Just before Lia Williams’s gripping production opened former Pope Benedict was accused of turning a blind eye to these kind of crimes when he was archbishop. And it is this wall of silence, inevitably constructed by men, that Dolan’s habit-wearing nun takes on with the combativeness of a street fighter.
Nothing better illustrates the hierarchy she is up against than when she invites the likeable Flynn into her office on the pretext of planning the Christmas pageant, and he casually takes a seat behind her desk.
In the play’s crunch scene her intention is to confront him with her suspicions, nay certainty, that he is a sexual predator. But the genius of Shanley’s writing is that it balances the accuser’s conviction against the scant evidence she has at her disposal. There was, she says, that time when she saw a boy withdraw from his touch when he placed a hand on the child’s shoulder. It was enough to set alarm bells ringing, and also direct the unworldly new teacher Sister James (Jessica Rhodes) to keep an eye open for anything that may be wrong in the school, but without any hint of what it is she is looking for.
Soon after, James notices that the school’s only African American boy is unusually subdued after he has been alone with the Father Flynn in the chapel. And that the child also smells of alcohol. That propels the Shanley’s work to its deserved status as one of the finest speak-truth-to-power plays ever written.

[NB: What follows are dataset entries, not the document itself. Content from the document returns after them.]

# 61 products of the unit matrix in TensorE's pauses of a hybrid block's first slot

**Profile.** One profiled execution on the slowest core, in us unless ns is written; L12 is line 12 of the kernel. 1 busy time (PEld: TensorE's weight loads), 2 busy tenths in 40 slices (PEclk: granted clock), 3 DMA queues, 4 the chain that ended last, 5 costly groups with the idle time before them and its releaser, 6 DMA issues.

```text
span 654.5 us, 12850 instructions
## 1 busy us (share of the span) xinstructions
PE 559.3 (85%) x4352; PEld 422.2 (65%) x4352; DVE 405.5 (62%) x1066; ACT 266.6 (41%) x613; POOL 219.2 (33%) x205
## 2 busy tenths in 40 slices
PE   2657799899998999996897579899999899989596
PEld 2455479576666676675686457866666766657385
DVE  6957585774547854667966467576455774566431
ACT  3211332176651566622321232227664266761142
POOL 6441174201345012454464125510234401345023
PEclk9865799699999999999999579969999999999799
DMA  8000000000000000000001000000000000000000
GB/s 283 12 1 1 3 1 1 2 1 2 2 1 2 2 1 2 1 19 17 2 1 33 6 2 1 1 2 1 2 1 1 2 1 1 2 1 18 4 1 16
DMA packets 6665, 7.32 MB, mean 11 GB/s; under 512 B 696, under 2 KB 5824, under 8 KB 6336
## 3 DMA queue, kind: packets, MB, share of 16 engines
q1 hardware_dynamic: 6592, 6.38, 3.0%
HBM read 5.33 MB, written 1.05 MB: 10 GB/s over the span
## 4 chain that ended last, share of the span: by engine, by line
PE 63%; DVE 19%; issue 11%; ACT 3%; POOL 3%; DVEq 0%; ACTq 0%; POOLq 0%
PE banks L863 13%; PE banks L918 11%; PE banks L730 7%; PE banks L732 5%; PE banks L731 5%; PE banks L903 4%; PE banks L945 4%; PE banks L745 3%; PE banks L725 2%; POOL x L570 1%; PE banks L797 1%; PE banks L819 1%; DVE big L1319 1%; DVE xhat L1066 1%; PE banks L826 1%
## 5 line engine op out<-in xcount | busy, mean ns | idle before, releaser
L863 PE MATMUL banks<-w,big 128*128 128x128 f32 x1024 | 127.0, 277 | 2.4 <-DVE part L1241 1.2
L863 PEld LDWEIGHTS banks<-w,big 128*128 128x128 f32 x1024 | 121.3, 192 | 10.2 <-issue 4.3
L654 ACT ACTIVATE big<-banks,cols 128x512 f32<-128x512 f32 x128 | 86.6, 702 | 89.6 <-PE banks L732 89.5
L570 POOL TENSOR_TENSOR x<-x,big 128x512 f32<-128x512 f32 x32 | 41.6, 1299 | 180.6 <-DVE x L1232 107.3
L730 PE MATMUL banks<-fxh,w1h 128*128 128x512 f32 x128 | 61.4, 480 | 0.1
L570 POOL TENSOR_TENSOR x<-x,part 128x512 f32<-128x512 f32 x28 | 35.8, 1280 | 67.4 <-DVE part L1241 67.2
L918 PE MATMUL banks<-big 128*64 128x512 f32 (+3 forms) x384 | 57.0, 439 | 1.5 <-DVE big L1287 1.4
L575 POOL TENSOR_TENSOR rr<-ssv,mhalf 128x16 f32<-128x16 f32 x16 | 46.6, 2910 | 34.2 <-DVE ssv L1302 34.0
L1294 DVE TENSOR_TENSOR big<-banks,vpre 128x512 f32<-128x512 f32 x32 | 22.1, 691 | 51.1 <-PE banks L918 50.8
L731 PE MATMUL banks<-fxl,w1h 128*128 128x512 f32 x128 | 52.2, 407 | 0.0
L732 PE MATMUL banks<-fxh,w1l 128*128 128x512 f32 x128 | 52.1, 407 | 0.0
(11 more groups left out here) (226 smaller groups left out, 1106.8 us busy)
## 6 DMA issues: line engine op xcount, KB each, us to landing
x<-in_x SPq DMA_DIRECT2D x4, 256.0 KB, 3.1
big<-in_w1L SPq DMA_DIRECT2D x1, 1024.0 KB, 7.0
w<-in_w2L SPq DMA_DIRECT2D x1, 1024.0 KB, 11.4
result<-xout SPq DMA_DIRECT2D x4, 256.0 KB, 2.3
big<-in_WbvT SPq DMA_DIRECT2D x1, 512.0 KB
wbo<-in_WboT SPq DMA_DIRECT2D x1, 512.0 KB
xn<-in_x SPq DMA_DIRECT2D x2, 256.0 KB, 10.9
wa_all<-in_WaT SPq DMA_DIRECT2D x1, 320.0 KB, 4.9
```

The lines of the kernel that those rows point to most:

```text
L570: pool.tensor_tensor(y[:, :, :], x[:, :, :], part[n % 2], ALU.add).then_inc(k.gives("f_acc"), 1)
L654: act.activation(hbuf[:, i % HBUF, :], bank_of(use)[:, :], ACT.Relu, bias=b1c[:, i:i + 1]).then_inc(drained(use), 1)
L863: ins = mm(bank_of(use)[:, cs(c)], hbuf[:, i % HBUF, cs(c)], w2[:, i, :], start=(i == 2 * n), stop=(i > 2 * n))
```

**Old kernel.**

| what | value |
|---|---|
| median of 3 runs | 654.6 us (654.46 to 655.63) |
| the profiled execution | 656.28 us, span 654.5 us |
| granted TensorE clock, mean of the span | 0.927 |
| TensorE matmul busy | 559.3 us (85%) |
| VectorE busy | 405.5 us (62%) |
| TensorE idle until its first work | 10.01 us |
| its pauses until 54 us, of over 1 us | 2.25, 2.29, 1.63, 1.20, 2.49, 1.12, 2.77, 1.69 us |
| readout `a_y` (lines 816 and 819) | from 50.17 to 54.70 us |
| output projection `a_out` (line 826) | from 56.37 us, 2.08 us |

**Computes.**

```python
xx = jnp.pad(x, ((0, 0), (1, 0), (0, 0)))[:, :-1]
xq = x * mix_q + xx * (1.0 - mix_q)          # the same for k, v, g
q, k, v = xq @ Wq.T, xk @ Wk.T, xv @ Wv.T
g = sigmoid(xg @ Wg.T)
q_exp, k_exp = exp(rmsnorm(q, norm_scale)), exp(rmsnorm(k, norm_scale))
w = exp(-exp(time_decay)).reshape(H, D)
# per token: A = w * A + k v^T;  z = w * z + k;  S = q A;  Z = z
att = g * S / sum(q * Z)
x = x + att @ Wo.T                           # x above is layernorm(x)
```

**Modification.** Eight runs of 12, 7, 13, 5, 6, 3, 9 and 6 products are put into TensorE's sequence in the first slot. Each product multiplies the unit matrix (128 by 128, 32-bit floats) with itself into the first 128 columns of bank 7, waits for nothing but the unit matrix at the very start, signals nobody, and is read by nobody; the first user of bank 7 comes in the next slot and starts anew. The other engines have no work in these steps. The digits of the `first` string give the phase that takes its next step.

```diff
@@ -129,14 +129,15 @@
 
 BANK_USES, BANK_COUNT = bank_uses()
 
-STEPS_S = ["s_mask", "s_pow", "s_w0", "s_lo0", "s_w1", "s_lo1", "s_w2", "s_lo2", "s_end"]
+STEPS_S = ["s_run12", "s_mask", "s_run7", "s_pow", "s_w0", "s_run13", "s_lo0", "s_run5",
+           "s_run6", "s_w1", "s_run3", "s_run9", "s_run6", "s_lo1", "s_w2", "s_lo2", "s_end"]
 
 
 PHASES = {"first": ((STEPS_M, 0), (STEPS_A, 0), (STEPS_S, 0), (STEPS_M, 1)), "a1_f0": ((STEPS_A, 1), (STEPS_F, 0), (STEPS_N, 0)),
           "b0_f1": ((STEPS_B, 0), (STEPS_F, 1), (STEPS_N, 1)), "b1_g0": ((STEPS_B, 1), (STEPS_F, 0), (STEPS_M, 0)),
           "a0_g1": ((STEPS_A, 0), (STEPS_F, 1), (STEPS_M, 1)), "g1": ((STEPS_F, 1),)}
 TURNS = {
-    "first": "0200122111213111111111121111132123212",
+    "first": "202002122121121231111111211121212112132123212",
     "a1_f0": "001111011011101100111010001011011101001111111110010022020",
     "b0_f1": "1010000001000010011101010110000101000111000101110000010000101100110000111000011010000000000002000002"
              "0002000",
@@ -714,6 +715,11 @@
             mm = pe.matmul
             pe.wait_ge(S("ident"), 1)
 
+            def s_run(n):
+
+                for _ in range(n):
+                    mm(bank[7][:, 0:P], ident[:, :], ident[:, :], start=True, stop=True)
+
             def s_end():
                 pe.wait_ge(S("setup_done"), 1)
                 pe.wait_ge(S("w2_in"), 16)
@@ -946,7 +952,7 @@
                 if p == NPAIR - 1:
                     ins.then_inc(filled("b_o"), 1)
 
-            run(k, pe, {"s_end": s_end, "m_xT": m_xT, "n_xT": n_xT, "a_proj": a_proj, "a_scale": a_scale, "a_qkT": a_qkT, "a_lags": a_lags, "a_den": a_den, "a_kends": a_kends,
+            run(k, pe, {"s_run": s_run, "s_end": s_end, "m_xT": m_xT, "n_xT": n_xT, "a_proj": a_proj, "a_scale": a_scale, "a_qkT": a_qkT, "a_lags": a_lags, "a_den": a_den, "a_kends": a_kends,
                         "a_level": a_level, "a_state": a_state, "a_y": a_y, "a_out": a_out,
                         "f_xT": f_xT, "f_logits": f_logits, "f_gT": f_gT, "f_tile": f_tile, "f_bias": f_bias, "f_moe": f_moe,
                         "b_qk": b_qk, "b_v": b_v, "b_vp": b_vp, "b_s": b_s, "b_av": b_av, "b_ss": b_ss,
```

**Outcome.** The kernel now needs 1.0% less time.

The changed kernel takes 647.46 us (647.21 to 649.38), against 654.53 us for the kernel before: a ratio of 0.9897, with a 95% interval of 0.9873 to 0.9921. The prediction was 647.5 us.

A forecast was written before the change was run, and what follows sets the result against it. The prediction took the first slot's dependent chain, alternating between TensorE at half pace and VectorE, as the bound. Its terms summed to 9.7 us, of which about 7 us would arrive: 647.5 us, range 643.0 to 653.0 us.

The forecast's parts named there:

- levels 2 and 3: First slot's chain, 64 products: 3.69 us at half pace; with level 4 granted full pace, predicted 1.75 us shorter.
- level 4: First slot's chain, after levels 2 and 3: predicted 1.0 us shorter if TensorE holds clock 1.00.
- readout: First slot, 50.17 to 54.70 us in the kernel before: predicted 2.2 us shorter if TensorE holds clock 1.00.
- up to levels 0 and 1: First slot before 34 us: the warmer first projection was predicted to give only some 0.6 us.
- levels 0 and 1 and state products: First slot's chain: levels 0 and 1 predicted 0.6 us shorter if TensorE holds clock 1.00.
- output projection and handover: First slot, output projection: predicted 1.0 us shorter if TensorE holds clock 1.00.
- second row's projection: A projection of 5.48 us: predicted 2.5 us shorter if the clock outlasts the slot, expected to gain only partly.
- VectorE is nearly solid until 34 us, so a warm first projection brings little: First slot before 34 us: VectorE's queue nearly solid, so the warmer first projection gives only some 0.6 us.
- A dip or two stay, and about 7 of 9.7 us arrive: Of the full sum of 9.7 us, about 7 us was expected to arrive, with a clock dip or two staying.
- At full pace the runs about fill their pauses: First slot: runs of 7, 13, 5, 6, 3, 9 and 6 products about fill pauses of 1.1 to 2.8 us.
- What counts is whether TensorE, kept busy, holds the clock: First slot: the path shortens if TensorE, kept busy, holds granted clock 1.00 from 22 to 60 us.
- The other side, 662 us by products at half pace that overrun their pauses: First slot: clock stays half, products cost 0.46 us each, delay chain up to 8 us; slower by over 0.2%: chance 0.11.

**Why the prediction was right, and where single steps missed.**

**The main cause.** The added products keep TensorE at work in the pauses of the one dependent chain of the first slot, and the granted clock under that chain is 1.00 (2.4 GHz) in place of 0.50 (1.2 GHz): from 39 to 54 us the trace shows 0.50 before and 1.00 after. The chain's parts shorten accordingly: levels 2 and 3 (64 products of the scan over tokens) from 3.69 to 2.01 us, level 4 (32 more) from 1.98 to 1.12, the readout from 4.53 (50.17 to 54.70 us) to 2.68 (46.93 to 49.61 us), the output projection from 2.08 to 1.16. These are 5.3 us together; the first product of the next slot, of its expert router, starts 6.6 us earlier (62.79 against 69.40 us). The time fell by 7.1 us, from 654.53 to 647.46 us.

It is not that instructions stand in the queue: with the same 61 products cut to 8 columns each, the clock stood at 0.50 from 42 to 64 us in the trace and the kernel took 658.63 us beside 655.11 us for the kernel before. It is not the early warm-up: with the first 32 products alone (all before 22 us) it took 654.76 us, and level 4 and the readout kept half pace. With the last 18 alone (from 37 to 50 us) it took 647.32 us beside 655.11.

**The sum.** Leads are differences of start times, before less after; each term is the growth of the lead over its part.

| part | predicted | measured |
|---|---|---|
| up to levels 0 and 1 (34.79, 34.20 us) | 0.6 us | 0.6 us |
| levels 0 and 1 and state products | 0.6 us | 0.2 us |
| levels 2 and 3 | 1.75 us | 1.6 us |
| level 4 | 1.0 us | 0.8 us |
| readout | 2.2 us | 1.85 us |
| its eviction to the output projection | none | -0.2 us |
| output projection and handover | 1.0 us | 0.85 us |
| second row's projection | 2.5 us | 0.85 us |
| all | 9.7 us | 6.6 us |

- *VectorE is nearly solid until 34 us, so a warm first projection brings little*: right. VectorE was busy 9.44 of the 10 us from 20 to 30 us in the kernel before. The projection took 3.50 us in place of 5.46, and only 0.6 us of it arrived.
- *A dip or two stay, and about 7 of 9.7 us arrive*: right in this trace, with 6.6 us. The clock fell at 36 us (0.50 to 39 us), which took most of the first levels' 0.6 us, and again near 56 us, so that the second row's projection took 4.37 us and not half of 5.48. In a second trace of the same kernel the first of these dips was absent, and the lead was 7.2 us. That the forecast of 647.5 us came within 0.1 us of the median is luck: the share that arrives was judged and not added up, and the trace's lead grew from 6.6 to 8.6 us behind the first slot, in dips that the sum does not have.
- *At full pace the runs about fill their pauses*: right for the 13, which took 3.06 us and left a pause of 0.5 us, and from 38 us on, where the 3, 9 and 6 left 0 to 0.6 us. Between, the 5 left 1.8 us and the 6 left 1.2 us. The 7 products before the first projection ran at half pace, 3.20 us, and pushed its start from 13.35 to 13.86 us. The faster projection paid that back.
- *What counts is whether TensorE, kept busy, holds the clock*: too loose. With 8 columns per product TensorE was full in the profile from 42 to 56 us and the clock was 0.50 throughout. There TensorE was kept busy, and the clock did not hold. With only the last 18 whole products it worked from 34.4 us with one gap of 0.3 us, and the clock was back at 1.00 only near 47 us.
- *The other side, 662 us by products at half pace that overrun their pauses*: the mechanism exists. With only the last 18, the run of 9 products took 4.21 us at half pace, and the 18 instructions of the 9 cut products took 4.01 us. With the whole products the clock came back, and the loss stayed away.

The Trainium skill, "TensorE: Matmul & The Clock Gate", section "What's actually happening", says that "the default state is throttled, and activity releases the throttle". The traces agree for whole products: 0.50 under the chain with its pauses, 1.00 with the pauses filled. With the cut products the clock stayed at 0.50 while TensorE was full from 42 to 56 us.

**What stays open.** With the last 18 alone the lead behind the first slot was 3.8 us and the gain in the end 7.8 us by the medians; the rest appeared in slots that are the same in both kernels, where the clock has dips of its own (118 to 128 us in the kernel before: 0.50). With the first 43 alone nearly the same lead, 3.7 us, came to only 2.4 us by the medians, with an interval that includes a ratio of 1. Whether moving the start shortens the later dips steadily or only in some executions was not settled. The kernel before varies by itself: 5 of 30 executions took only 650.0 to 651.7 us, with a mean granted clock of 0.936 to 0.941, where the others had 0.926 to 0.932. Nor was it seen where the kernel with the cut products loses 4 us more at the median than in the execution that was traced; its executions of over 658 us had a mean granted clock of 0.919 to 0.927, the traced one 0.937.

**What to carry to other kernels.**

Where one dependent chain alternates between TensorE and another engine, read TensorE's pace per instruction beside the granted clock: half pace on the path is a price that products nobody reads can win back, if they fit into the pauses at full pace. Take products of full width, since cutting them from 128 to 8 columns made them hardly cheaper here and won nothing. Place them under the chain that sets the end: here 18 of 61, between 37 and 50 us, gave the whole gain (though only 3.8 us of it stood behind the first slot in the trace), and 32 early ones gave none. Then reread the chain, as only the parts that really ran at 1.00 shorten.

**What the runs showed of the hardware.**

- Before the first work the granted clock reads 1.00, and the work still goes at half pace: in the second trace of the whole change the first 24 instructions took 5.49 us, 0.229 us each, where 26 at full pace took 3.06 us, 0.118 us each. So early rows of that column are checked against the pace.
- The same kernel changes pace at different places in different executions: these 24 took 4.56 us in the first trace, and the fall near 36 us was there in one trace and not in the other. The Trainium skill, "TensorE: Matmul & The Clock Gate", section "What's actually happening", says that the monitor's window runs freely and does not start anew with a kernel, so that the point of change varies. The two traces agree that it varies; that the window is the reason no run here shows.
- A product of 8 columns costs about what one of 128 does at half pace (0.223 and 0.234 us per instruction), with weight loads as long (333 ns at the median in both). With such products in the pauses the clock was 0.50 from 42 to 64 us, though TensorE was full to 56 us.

Joanna Scotcher’s excellent design is brimful of metaphor. The backdrop is a wall (of silence?) through which shines light in the shape of a cross. Dolan is on superb form. Heart and humour seep through the opaque, austere carapace of her character and clothes. There is also terrific support from Rebecca Scroggs as the mother of the allegedly abused student. Scroggs’s meek Mrs Muller provides a stunningly unexpected layer of moral complexity when she prefers to turn a blind eye to her son’s suffering, seeing it as the lesser of all the evils faced by a poor black kid growing up in the Bronx with a violent father.
“It’s only until June,” she says, keeping her eye on the prize that will enable her her son to graduate and so escape the traps life has set him. Spruell is also terrific as Flynn, transmitting just enough guilt to allow faith in the sister’s crusade, and just enough humanity to leave us — and her — with doubt.